On the one hand, it was refreshing to hear Metro General Manager announce that the transit authority was “embracing” the recommendations contained in a federal audit that criticized lapses in handling federal grants. Agencies under review sometimes stiff arm outside auditors with responses suggesting the auditors are unrealistic or overlooked efforts to comply with the rules.
On the other hand, Metro’s leadership is getting into the habit of blaming today’s problems on past generations of leaders.
During the special meeting of the Metro board on Monday to review responses to the audit, Sarles took the board members and public back to the start of his term in 2010.
“Four years ago, we faced major issues,” Sarles told the Metro board during its special session Monday. “Safety issues, the NTSB [National Transportation Safety Board] with their strong recommendations, among that [Metro lacked a ] safety culture. We had deteriorating infrastructure, notably tracks and escalators as examples. We had expired labor agreements. We had major communications issues with our customers and our stakeholders. We had a MetroAccess contract that was expiring. The Silver Line was coming. And the board also wanted to see a new electronic fare payment system.
“Behind the scenes, we had a hunkered down and bunkered organization, weakened over the years before that. We had to give the highest priorities to strengthening those areas of the organization needed to address the challenges that I listed above. In safety, we brought in new staffing, new leadership, and put it in a stronger place in the organization. Logistics was a major problem. We didn’t have spare parts to maintain our system in a timely fashion. in the human relations area, we did not have the ability to deliver the additional staff and put people into positions that were needed for the challenges we faced. … Customer service had to be improved. we needed more maintenance staffing and better maintenance staffing. And the same thing with the communications area.”
If you’ve forgotten by now, this is a meeting to review responses to the federal audit covering April 2012 to March 2013 that found Metro awarded millions in no-bid contracts, skirted contracting rules and appeared to steer work to a preferred vendor. See Lori Aratani’s story on the federal audit.
Sarles then went on to describe Metro’s financial controls, like its train and bus operations, as a work in progress.
“Just like the rebuilding of our infrastructure is not complete, neither is our internal rebuilding complete,” Sarles told the board. “It’s clear that more progress is necessary. We are fully committed to operating Metro in compliance with all FTA [Federal Transit Administration] rules.”
“We do not dispute the 14 findings [of the audit]. Rather, we are embracing the recommendations and we are taking the corrective actions necessary to comply with each and every one of them.”

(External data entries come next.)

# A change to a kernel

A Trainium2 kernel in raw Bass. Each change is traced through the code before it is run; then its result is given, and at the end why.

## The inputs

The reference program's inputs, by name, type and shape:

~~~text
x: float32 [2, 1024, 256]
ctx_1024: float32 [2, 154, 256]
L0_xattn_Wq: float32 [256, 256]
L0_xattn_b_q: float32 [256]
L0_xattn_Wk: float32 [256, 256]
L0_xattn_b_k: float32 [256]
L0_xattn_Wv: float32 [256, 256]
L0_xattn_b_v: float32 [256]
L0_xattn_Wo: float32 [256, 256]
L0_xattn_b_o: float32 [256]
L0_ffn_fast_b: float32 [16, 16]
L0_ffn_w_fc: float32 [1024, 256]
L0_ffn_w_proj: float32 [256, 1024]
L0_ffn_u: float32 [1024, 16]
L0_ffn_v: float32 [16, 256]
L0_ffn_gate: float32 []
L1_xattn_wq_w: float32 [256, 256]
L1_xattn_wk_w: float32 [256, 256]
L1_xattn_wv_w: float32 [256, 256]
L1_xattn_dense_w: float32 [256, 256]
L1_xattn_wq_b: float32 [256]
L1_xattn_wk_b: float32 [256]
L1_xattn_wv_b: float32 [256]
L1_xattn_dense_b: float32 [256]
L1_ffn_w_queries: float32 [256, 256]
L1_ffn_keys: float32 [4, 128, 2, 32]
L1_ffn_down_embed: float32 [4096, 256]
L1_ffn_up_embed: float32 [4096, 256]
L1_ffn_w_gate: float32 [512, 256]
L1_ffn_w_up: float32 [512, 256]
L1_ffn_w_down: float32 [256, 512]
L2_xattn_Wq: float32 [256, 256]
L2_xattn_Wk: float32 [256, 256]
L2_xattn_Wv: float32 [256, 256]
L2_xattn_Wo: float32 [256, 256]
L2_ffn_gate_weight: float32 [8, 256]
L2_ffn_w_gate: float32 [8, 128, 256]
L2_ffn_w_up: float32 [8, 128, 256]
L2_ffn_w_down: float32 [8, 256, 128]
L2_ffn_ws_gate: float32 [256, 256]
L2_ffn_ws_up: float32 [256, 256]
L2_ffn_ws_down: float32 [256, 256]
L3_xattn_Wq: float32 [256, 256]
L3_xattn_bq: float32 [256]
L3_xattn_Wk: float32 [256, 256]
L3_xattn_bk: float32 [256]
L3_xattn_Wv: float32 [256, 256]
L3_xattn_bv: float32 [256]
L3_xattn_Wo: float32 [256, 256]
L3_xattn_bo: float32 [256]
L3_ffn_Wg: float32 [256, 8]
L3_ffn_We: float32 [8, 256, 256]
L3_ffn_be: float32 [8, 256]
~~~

A comparison between the state of Metro’s financial controls and the state of its train and bus operations should be alarming to the people who use the trains and buses.
Carol Kissal, Metro’s chief financial officer, went on to present a much bleaker review of Metro’s financial times than I’ve heard before from Metro officials: “When I arrived at WMATA in 2009,” she told the board, “I found a financial department that was in a state of chaos.” In her account of that time period, key management positions and the financial systems in use were outdated and inadequate. “I had to start by building the basics.”
“We’ve taken it step by step,” she said.
Apparently, those steps hadn’t taken Metro to the level covered by the audit. These are among the audit conclusions that Metro is embracing: “The grantee [Metro] did not have adequate controls in place to ensure that federal expenditures were incurred and charged to grants in accordance with approved budgets.” Again, the time period is 2012-2013, not a distant memory.
A note about Metro and federal grants: Metro as an institution cares deeply about maintaining the flow of federal money for advancing its equipment purchases and improvement plans. To threaten that flow is to step on Metro’s air hose. So these accountability problems uncovered in the audit don’t involve some incidental expenses. Sen. Barbara Mikulski (D-Md.) made that connection plain last week when she wrote to Sarles, expressing her concern with the audit’s findings: “You need to know that future dedicated funding for Metro is in real jeopardy. Federal funding is stringent. American taxpayers expect value and accountability for every dollar. And so do I. I will not tolerate Metro’s mismanagement of taxpayer dollars.”
The idea that the Metro bureaucracy allowed such a threat to arise in defiance of the organization’s survival instincts is as disturbing as any of the financial details in the audit.
Kissal and her staff went on to lay out their plan to comply with each of the audit’s findings and to do it soon. Their plan, and the fact that it was presented in public, should inspire confidence, up to a point.
It’s impossible to forget the comparison that Sarles himself drew to the rebuilding of the transit services.
After days of disruptions on the Red Line in November, Sarles apologized to riders: “I know that service on the Red Line has not been good over the past several days. Be assured, we are focused on these issues and are taking steps to improve service.”
Having heard that, Red Line riders may not be as inspired about Metro’s financial accountability as Congress is meant to be.